Reproducible Research Insights with Santiago Estrada and Martin Reuter

0
2286

By Mathieu Boudreau

Screenshot of the GitHub repository where the code for this paper was shared, and is available here.

The June 2020 MRM Highlights Reproducible Research Insights interview is with Santiago Estrada and Martin Reuter, researchers at the German Center for Neurodegenerative Diseases in Bonn, Germany, and the A.A. Martinos Center for Biomedical Imaging in Boston, and authors of a paper entitled “FatSegNet: A fully automated deep learning pipeline for adipose tissue segmentation on abdominal Dixon MRI”. This paper was chosen as the MRM Highlights pick of the month because it reports good reproducible research practices. In particular, in addition to sharing the code related to FatSegNet, the authors also shared Dockerfiles enabling others to reproduce the coding environment needed to run their software. For more information about Santiago and Martin and their research, check out our recent interview with them.

Crash Course: Dockerfiles

Dockerfiles are scripts that provide the necessary instructions to create Docker images, which are reproducible and shareable computing environments. Unlike Docker images, which can be up to several gigabytes in size and are compiled, Dockerfiles are lightweight and can be version controlled with softwares like git. Creating a Dockerfile can be fairly easy if you inherit a base Docker image that has already been generated with most of the softwares and setup you need (i.e. Python, Jupyter, etc); these are hosted on Dockerhub and are called within Dockerfiles with the “FROM” command. For example, FatSegNet users inherit a TensorFlow Docker image in their Dockerfile, so they don’t need instructions on installing TensorFlow – it’s already done for them. You can add additional instructions using the “RUN” command (i.e. to install additional packages and softwares into your environment, as is done here for FatSegNet). There are several other commands that can help you in setting up the environment the way you want, like sharing a folder between your computer and the Docker container. Loads of resources are available online to help you with your journey into the realm of Dockerfiles – here are 10 tips for some best practices.

General questions

1. Why did you choose to share your code/data?

We believe in reproducible research and we think more open-source tools should be available to the scientific community for validation, replication and application. We hope that FatSegNet will allow researchers to segment adipose tissue in abdominal Dixon MR scans in a fast and reliable way.

2. Do you plan to share code/data regularly in future publications?

Yes, we plan to continue making our tools open-source. We will announce any new tools on our Twitter account @deepmilab and webpage https://deep-mi.org/, so simply follow us to stay up to date.

3. At what stage did you decide to share your code/data? Is there anything you wish you had known or done sooner?

From the beginning our plan was to make the tool open-source. We recommend considering this step early and thinking about the software license, as there are very different types. We recommend permissive licenses (e.g. MIT, Apache, BSD) as they allow wide use and also combination of methods into other large open-source software projects (best compatibility). 
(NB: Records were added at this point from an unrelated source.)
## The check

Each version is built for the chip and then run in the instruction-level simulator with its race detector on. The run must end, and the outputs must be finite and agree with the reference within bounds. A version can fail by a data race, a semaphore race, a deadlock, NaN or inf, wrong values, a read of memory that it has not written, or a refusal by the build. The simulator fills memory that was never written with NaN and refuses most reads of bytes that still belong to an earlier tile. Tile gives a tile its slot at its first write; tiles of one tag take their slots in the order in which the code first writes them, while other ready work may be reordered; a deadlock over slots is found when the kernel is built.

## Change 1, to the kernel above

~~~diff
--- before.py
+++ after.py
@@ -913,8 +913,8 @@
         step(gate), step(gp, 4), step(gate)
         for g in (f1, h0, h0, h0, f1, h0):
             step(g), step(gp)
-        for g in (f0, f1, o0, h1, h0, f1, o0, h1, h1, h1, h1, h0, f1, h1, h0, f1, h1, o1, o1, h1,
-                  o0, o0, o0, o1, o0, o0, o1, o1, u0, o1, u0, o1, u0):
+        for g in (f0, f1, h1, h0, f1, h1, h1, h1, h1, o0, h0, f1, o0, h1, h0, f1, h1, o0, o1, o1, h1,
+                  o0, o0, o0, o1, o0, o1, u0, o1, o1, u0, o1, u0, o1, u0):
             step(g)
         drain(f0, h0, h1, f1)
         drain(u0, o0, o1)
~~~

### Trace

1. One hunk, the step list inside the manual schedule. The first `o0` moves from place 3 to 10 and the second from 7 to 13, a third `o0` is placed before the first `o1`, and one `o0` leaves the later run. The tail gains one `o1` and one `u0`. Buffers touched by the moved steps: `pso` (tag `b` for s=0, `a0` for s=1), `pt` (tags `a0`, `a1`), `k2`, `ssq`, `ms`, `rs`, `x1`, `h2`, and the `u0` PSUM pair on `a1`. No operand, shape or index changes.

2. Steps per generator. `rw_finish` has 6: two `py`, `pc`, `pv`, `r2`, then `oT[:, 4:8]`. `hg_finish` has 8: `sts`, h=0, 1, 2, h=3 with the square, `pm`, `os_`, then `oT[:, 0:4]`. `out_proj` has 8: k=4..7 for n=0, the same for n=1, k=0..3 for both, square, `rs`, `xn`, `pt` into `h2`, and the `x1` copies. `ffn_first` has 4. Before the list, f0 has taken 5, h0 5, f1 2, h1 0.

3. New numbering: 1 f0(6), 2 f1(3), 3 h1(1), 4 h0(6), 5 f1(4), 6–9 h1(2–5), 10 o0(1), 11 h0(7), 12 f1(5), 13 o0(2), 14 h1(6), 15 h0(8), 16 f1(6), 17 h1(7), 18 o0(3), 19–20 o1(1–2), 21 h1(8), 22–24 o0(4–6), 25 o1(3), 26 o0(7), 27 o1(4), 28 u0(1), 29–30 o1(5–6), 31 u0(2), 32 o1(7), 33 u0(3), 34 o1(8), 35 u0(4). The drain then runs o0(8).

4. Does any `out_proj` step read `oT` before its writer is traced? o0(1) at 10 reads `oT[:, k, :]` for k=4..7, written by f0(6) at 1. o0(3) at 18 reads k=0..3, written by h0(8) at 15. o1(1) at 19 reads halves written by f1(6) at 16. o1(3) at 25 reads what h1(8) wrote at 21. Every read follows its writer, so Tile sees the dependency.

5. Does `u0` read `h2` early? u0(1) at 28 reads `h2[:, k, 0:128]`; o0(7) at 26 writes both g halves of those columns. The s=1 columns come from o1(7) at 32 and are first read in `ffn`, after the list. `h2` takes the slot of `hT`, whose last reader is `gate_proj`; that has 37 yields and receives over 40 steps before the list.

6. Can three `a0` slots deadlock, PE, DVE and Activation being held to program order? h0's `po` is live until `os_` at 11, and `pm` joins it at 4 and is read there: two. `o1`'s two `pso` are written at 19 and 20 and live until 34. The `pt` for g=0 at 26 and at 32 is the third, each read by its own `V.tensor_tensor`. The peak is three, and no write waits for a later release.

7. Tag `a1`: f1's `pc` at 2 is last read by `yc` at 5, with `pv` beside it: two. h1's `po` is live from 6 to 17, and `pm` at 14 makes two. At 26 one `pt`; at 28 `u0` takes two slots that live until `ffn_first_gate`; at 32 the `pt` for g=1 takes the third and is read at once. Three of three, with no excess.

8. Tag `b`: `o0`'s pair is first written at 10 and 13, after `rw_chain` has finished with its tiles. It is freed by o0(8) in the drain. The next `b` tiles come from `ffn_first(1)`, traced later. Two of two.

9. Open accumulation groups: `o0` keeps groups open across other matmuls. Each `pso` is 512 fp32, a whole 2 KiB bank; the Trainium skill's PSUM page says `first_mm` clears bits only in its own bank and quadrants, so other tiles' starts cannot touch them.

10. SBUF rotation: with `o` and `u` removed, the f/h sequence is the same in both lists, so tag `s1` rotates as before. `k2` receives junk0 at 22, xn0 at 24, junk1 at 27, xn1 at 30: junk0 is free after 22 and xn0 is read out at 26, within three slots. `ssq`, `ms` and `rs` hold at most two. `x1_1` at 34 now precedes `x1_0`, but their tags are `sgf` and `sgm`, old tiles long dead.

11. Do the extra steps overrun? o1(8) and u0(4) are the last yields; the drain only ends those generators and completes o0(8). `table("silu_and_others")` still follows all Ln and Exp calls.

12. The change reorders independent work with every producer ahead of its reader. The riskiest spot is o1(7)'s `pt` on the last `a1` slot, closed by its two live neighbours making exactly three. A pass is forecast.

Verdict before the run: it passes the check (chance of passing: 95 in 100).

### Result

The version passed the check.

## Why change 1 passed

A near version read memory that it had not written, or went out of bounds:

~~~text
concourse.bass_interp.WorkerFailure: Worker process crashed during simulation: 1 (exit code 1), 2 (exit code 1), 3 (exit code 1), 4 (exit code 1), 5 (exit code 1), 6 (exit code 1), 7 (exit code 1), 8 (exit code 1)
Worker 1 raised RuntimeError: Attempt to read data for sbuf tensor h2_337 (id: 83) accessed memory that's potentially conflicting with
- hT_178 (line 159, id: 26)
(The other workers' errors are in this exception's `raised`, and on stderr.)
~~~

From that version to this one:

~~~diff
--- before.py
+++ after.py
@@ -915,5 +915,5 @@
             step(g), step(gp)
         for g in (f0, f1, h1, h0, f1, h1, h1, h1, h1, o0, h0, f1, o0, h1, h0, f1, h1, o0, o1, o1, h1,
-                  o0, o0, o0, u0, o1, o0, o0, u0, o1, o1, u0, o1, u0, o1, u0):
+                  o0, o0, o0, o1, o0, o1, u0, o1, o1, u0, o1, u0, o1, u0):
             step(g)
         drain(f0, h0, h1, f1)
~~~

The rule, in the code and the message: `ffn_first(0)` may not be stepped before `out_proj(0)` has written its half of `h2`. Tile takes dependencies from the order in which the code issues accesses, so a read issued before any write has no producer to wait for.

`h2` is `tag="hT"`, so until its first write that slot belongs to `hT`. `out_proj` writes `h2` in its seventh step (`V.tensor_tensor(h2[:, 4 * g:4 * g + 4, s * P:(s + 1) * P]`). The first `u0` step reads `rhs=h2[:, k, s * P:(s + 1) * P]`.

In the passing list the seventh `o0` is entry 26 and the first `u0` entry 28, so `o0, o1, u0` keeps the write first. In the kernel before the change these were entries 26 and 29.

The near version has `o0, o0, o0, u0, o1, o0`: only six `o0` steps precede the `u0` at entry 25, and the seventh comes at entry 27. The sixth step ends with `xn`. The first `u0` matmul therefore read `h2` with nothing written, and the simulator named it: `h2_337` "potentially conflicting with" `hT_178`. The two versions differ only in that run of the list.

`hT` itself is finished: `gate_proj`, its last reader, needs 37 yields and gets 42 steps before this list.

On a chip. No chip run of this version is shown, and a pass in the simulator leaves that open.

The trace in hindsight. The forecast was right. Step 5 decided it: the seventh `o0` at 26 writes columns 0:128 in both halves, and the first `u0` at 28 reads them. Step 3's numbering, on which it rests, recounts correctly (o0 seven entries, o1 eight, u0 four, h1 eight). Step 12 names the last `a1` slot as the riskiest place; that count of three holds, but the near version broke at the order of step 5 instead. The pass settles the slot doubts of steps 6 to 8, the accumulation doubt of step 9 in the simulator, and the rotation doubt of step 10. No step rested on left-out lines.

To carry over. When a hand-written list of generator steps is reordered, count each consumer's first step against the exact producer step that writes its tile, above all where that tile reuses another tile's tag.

4. Are there any other reproducible research habits that you didn’t use for this paper but might be interested in trying in the future?

In the future, we would like to release some example cases for our tools so that people can test the code after installation. Currently, with FatSegNet, we cannot provide examples due to data protection restrictions. We are working towards increasing flexibility of data sharing as part of the informed consent, so that some cases can be released on open-source repositories.

Questions about the specific reproducible research habit

1. What advice do you have for people who would like to use Docker containers in their research ?

Try them. Docker images are really easy to run and to make. They eliminate the challenges of setting up your code to work in different environments. Your Docker image should run the same no matter where it is running.

The Dockerfile shared by the authors of FatSegNet, which is available in their Github repository. It’s a lightweight file used to share and build a reproducible Docker container with all the software dependencies and operating system packages needed to run FatSegNet.

2. Can you share some resources to help our readers get started with using Docker? 

Docker has a really easy online tutorial for those who want to learn the basics and Stack Overflow is a very good hub for asking questions and getting solutions to most problems you’ll encounter. 

3. Did you come up against any challenges or hurdles working with Docker containers?

The biggest challenge was working with GPUs, however, the newer releases of Docker are more intuitive for using these types of resource. If you plan on using GPUs from within Docker, we recommend that you first check the following site: https://github.com/NVIDIA/nvidia-docker.

4. Do you get any other benefits from using Docker containers?

We like Docker because it allows the code to be portable and reduces installation incompatibilities. Frequently, open-source implementations cannot be used because they require a different library version or don’t compile with any modern compilers. With Docker you can create a lightweight image of your executable tool bundled with all necessary requirements and eliminate the “it works (only) on my machine” problem.